Governments make a wealth of data available on their public websites.
Forward thinking governments have take steps to ensure that more and more of this information is available in open formats. But the majority of the data available on government websites – even those with formal open data policies, like Philadelphia – is not open. It is merely “public.”
What is Public Data?
Public data is available for viewing, typically as an HTML page (or series of pages), a PDF document or in some similar format suitable for publishing on the web. It is meant to be consumed by eyeballs, not by computer programs or applications.
It is possible to access public data in a programatic fashion through the use of scraping tools that are available in most programming languages, through services like ScraperWiki or even using something as simple as Google Docs.
However, writing web scrapers – even though the technology options for doing so have advanced tremendously in recent years – is tedious and the notion is unappealing to most data users. In addition, there are a number of reasons why making important data available solely as public data is undesirable.
An Example: Scraping Tax Balance Data
I’ve never met the person that recorded the screencast above, but data on property tax balances in Philadelphia was important enough to them to invest the time to write a data scraper. (This data currently only exists as public data – viewable one record at a time – on the web site of the Philadelphia Department of Revenue.)
The screencast this individual recorded and posted to YouTube serves as a strong indicator that this data should be prioritized for release by the City of Philadelphia as open data. Until it is made available in this way, more people will be forced to obtain this important data by writing scrapers, or through alternate channels.
Property tax data is an ideal example to illustrate the problems of public data in the context of a city that has a formal open data policy. It meets every conceivable definition of the term “high value” data – the fact that external users go out of their way to write data scrapers should be enough to confirm this.
Moreover, there is a strong correlation between tax delinquency and vacant properties, and research is currently underway at Rutgers University’s School of Criminal Justice on the relationship between tax delinquency and the incidence of serious crimes in Philadelphia.
This is data that people want so that they may better understand how their city works, and may explore ways that they can make it work better.
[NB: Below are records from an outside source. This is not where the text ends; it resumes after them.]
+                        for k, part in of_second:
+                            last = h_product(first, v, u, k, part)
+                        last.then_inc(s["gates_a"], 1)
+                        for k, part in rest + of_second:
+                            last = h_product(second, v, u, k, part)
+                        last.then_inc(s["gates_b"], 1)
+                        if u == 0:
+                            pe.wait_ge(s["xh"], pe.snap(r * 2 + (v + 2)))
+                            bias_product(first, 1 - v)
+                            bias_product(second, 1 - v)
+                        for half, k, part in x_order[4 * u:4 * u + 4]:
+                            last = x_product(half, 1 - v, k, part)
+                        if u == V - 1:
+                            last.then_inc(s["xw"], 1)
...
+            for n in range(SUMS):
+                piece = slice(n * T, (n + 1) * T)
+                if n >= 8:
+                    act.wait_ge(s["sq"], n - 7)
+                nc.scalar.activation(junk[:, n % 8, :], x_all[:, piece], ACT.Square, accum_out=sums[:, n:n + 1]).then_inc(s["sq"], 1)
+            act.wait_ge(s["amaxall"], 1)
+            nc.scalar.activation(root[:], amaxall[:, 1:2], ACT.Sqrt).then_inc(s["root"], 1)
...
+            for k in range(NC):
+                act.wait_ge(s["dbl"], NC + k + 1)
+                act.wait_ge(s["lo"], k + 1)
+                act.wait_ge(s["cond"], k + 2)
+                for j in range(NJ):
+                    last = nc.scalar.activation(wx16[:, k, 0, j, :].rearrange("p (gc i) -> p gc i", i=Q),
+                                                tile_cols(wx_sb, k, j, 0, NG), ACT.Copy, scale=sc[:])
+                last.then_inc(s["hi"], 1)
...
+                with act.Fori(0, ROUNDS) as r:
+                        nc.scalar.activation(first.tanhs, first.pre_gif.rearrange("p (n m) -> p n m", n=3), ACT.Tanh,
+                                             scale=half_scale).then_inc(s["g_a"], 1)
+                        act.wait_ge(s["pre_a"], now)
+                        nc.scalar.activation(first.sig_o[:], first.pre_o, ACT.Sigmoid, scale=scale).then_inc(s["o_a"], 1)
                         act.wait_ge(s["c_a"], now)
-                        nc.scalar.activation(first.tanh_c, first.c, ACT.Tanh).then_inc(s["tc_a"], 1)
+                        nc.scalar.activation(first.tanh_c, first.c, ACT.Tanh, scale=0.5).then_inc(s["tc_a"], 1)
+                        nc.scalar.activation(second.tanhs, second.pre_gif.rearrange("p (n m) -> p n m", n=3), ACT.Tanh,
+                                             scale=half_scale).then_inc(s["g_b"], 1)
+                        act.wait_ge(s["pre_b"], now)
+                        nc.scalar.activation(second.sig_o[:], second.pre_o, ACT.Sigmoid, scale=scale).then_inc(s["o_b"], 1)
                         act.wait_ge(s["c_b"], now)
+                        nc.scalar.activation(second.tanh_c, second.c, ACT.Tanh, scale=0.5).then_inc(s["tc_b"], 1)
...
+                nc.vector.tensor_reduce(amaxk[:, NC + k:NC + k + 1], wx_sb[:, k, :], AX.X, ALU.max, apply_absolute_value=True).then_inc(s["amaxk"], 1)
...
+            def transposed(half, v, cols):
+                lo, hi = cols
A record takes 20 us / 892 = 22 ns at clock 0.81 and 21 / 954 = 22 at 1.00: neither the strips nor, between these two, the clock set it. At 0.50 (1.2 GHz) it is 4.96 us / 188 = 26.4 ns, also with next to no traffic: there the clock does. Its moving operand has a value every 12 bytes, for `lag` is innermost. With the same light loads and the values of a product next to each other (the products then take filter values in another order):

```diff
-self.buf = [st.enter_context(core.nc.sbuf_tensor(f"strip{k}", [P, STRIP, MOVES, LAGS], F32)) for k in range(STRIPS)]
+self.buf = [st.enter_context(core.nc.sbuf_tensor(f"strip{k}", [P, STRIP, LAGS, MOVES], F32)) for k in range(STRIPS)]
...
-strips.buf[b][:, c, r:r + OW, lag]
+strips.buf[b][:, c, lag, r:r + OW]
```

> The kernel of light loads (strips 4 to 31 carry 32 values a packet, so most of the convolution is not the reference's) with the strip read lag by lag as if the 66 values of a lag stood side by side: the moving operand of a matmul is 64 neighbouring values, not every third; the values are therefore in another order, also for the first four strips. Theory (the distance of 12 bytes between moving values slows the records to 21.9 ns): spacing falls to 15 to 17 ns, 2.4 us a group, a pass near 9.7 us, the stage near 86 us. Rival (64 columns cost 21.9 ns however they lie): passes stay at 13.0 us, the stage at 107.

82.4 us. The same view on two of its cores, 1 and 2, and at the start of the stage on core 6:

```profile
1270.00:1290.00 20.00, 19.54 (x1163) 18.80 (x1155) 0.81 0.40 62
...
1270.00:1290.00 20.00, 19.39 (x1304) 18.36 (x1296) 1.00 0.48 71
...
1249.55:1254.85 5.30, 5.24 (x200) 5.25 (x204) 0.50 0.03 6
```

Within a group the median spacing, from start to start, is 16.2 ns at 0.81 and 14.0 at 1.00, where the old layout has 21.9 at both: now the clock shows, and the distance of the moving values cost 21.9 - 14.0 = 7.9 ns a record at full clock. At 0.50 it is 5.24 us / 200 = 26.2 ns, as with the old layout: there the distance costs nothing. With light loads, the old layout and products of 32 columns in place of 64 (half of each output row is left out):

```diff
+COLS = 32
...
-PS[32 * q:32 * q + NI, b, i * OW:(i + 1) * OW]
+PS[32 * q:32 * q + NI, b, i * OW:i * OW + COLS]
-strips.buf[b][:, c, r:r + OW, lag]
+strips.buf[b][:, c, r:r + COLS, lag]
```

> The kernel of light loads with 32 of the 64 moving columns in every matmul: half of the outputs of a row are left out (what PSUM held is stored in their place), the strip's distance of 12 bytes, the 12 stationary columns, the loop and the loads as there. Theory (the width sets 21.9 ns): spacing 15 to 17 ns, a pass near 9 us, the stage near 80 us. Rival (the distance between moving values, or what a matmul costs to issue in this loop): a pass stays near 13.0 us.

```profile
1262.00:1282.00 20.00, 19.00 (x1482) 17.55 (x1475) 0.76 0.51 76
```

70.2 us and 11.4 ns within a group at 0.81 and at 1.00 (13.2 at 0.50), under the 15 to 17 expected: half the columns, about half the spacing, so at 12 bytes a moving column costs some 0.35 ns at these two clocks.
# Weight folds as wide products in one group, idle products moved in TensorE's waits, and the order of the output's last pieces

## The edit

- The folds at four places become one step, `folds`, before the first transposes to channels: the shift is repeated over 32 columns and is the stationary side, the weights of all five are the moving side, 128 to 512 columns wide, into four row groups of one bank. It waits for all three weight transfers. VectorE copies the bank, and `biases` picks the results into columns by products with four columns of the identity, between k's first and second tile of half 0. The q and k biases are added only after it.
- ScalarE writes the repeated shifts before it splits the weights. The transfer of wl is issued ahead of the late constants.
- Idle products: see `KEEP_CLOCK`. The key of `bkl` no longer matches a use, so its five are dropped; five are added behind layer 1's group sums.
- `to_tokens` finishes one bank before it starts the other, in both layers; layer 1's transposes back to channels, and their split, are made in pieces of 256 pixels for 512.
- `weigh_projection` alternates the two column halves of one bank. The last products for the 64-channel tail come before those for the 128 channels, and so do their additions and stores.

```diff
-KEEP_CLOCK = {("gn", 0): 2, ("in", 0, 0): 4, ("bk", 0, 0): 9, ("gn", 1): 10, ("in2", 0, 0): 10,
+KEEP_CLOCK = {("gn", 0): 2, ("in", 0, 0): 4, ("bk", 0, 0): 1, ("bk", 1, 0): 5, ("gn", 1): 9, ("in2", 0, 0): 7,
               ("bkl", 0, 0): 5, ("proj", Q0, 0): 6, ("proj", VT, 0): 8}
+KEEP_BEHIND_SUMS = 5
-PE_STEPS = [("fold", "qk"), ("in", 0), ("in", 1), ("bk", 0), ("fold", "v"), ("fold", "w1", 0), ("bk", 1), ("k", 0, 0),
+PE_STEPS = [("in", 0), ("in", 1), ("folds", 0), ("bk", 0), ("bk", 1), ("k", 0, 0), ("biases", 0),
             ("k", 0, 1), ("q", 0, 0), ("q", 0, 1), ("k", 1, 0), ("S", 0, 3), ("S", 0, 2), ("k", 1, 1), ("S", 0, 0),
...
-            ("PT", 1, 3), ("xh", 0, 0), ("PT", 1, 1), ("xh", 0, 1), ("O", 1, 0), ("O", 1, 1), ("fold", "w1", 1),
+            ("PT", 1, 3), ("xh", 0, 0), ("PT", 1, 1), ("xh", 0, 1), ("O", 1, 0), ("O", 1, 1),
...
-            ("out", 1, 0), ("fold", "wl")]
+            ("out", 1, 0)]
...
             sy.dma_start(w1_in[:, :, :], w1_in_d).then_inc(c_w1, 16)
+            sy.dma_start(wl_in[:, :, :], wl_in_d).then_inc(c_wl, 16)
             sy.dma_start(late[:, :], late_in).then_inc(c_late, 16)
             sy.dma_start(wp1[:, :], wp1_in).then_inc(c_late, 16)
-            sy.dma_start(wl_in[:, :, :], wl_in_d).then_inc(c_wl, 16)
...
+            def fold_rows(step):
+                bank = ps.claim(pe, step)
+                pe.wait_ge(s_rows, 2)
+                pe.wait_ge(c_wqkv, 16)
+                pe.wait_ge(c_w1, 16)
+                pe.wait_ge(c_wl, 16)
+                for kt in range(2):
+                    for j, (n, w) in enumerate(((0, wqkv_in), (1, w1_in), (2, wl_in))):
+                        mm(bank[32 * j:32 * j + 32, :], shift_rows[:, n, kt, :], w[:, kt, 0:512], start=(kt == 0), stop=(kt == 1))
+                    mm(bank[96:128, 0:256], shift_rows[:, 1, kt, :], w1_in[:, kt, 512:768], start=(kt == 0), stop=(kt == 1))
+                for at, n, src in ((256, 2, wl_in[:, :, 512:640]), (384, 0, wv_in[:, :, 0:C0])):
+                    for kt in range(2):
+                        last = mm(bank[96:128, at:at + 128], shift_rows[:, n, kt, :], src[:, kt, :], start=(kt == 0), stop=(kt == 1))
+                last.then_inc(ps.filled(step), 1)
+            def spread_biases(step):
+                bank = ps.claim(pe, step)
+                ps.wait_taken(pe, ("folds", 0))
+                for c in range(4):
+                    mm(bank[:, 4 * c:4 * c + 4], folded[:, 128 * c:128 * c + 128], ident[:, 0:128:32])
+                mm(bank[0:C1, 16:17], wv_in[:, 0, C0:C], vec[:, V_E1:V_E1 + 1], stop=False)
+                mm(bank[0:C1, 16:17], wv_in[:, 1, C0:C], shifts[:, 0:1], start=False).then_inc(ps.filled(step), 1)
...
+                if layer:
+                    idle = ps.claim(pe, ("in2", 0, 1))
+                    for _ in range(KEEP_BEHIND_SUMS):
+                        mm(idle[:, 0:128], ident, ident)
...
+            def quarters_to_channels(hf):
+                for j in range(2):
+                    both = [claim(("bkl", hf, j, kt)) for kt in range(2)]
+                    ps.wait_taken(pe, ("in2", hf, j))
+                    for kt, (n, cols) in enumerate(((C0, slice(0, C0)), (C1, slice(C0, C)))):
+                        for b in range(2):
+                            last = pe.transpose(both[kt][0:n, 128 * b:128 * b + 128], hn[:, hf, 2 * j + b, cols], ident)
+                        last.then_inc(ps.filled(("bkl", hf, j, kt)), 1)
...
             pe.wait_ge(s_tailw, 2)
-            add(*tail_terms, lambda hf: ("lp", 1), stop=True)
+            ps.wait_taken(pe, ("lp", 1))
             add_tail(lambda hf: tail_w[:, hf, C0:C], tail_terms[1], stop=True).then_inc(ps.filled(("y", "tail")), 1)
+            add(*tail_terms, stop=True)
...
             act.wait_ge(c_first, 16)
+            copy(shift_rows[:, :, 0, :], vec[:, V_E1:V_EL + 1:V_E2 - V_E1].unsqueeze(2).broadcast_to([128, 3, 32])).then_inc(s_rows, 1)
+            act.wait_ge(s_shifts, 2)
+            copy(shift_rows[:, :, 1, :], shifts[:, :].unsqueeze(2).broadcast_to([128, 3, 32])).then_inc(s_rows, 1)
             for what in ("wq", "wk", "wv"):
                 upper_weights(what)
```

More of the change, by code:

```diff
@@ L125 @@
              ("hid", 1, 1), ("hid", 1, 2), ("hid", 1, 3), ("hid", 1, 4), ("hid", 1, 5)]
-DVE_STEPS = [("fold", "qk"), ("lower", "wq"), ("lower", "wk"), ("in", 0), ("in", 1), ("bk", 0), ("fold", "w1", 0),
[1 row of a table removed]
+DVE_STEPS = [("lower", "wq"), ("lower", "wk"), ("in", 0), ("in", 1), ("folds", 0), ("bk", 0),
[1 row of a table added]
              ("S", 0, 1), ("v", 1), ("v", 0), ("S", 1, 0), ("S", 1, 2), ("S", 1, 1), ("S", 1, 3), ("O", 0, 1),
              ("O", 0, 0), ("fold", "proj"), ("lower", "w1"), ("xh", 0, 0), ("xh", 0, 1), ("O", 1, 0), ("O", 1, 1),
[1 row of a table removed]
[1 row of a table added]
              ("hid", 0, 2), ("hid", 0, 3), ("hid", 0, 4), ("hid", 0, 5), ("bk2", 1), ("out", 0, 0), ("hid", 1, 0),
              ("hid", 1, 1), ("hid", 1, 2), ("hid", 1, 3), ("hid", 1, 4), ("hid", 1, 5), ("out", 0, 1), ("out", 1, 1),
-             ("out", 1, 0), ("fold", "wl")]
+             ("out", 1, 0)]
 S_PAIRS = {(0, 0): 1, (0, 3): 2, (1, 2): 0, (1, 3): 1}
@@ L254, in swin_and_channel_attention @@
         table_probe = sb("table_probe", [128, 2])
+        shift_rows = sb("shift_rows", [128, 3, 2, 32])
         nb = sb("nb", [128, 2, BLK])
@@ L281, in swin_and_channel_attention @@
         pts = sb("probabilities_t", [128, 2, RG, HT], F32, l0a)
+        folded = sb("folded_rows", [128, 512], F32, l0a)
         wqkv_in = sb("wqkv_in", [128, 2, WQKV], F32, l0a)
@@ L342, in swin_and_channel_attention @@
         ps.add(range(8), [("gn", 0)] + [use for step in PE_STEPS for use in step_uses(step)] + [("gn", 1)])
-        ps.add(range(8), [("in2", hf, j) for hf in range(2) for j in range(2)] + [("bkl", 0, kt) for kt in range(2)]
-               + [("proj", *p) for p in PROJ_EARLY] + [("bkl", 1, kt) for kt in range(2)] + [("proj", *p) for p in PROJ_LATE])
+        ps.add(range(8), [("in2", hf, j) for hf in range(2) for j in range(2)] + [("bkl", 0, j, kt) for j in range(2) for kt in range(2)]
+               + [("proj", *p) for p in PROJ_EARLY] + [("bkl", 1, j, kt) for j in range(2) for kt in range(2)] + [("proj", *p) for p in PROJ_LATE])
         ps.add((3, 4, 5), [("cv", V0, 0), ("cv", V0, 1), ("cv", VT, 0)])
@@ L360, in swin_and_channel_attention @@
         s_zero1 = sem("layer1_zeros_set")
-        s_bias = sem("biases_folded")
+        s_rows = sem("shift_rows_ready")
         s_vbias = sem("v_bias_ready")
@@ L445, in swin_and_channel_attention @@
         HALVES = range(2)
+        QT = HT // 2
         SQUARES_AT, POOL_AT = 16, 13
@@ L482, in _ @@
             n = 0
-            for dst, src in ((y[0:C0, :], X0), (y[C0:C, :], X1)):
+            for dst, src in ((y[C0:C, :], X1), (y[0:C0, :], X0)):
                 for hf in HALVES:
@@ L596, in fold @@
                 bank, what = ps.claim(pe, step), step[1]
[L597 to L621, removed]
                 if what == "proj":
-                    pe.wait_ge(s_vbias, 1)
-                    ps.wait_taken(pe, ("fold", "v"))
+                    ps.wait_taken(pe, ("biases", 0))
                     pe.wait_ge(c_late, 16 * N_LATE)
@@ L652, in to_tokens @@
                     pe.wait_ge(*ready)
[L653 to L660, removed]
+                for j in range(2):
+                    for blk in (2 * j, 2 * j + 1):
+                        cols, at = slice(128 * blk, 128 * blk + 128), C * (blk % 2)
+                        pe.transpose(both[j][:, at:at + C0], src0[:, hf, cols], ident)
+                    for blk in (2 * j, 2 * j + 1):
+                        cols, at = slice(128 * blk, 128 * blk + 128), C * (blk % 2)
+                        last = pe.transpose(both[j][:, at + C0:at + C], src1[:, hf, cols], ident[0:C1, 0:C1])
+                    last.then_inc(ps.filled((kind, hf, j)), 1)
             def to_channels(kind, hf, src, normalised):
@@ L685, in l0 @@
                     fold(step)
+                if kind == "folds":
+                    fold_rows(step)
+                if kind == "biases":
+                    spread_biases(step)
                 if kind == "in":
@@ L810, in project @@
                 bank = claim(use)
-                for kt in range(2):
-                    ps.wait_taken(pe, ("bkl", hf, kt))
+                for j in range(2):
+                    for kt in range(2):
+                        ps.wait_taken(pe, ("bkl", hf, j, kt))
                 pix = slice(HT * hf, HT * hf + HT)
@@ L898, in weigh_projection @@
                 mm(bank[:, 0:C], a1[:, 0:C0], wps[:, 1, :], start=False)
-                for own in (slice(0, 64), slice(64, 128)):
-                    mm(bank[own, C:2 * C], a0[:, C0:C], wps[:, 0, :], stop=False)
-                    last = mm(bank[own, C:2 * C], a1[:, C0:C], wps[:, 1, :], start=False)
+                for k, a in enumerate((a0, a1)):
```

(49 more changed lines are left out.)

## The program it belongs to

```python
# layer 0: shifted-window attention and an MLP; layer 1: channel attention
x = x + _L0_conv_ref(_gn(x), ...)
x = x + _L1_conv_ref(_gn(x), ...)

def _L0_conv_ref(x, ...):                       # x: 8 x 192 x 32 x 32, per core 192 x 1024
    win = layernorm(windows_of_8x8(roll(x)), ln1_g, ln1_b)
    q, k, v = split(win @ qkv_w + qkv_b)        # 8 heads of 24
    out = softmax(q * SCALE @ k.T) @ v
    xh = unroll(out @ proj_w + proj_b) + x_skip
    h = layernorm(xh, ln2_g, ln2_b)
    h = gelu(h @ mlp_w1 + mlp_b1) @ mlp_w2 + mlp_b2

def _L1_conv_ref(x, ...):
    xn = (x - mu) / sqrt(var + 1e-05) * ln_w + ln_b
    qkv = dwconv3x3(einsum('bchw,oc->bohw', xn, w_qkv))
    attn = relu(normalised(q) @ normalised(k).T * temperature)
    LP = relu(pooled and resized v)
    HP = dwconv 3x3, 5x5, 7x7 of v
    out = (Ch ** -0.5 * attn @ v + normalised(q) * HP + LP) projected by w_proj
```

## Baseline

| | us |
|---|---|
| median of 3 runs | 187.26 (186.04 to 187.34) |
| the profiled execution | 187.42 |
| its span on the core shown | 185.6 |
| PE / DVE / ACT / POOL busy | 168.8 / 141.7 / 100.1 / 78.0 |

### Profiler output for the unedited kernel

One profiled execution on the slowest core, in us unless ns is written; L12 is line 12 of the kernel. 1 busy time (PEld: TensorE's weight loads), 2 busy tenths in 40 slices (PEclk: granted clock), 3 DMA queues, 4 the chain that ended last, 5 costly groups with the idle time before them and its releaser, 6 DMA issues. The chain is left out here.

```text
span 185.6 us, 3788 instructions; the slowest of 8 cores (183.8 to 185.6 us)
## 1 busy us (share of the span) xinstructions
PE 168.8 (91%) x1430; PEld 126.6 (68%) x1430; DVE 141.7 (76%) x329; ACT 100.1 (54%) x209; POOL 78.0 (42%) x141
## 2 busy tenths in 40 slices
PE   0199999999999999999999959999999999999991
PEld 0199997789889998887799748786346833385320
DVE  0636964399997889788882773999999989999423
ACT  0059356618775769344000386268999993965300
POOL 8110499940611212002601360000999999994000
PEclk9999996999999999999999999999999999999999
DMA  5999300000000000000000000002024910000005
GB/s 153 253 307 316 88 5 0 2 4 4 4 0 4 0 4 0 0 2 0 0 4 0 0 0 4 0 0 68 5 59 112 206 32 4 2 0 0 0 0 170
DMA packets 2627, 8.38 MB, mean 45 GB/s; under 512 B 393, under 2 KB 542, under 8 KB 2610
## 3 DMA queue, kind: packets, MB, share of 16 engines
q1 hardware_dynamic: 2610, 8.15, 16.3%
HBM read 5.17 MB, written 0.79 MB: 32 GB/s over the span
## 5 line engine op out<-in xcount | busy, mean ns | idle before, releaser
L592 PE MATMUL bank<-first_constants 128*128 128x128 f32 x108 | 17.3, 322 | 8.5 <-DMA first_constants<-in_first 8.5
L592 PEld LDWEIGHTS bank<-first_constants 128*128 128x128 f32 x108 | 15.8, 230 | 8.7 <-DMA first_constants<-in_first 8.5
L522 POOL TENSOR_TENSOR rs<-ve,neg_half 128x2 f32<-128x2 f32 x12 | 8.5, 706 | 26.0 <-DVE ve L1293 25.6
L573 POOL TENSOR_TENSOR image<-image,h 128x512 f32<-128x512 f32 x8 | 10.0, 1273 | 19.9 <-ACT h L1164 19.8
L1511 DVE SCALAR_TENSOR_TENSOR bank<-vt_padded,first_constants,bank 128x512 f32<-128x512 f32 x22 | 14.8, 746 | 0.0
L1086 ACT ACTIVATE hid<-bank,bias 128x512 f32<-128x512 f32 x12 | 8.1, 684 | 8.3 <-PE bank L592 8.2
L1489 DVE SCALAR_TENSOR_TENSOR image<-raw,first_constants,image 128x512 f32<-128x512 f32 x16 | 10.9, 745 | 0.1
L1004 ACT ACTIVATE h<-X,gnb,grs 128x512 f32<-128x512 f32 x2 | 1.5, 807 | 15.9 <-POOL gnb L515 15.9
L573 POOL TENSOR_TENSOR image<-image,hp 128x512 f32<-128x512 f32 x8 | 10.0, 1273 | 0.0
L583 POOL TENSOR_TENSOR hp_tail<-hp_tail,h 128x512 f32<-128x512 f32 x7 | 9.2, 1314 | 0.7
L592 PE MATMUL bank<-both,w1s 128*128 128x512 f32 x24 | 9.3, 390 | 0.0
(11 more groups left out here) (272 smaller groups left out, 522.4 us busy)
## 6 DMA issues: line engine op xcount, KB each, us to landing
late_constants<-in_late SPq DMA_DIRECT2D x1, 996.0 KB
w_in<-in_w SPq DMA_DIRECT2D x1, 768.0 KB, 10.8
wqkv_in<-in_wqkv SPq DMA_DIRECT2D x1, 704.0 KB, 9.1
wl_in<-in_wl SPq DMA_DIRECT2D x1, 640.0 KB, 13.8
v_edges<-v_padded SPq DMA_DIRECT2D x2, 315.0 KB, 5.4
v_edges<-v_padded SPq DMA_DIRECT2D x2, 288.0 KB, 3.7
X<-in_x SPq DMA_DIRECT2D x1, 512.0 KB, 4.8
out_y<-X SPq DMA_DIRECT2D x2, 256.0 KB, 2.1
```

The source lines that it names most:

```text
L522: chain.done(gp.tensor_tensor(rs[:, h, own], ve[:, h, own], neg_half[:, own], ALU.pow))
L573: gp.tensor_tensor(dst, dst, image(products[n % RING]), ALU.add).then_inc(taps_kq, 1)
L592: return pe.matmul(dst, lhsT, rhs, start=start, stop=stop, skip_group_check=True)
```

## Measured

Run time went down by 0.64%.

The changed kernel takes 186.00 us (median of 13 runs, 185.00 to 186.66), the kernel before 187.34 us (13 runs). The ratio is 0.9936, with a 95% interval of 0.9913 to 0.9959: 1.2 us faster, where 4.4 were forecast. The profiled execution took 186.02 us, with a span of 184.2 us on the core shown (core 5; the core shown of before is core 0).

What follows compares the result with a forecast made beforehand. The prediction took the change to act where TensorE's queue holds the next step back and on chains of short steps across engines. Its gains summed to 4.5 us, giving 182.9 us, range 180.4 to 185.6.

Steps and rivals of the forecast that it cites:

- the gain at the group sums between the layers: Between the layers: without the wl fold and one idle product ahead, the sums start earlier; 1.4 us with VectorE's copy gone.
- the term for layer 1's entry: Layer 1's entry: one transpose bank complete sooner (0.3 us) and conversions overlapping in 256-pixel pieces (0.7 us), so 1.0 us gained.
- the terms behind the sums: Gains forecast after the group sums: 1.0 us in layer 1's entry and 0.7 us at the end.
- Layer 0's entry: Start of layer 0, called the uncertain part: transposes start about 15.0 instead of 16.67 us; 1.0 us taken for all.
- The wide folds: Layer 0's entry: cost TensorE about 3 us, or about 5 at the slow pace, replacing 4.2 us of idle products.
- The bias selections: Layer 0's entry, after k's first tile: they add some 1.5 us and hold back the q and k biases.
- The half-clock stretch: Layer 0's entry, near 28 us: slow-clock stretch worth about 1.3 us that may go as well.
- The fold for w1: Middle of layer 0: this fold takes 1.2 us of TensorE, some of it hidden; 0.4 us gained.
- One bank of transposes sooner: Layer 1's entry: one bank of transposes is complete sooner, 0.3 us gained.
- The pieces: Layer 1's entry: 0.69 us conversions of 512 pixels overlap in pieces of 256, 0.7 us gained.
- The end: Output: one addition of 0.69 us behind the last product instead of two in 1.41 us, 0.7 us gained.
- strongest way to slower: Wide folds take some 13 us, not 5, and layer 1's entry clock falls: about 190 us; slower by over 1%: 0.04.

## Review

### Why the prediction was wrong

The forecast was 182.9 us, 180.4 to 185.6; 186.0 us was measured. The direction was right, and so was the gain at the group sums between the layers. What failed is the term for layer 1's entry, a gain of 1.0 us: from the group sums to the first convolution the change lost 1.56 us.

High value data that is only made available as public data presents a number of problems for both data users, and for governments that produce such data.
Forcing people to employ web scrapers places an unneeded barrier in front of what should be open data. Furthermore, it limits the number of users that can access such data – not all data users are technically sophisticated enough to create and use web scrapers. Even for those who are, writing scrapers is almost never desirable – it’s tedious, can be very time consuming and most scrapers are brittle pieces of technology that get thrown away once the desired data is obtained.
For governments, the problems created by web scraping can be significant. Scrapers can place an unnecessary burden on IT infrastructure – disrupting normal operations and causing problems for more mainstream data users (those that may want to view data one record at a time). When inelegantly designed scrapers send non-trivial amounts of web traffic to a government site, it can create problems that IT staff must identify and troubleshoot. This wastes value staff time on problems that are easily avoided.
In addition, by failing to make data available in more easily consumable formats governments might be missing opportunities to use such data to improve their own operations. What if every interaction with city government by a taxpayer (a citizen or a business – residents & nonresidents alike) could include an API call to check for outstanding property taxes?
Open data can make such an operational improvement a reality – by making data more accessible and more usable for the public, governments also make data more usable by their own operating units.
But the strongest criticisms of public data derive from the principles that guide most open data policies – including the City of Philadelphia’s policy.
…agencies shall publish information on line (in addition to other planned or mandated publication methods), and in an open format. The open format will provide data in a form that can be retrieved, downloaded, indexed, searched and reused by commonly used web search applications and software.
Making valuable data “public” but not “open” is a departure from the principles outlined in most open data policies. Some more cynical observers have suggested that it is a way for government officials to lay claim to the ideals of open data while ensuring that information remains difficult to use for serious analysis. This may be why the vast majority of campaign finance and lobbying information published by governments is made available in PDF format only.
Any government that has a formal open data policy should target and prioritize data that is being scraped for release as open data. In the absence of such a prioritization, we may struggle to meet our objectives for openness and government transparency, we may miss real opportunities to improve government operations and we are likely creating avoidable problems for our IT staff and technology infrastructure.
Clean, well documented, public APIs accompanied by static data downloads should be the standard we strive for with public data releases of high value data.
[Note – In December, 2015 (almost 2 years after I wrote this post and began working inside the City of Philadelphia to release property tax balance data) the city released this data as open data.]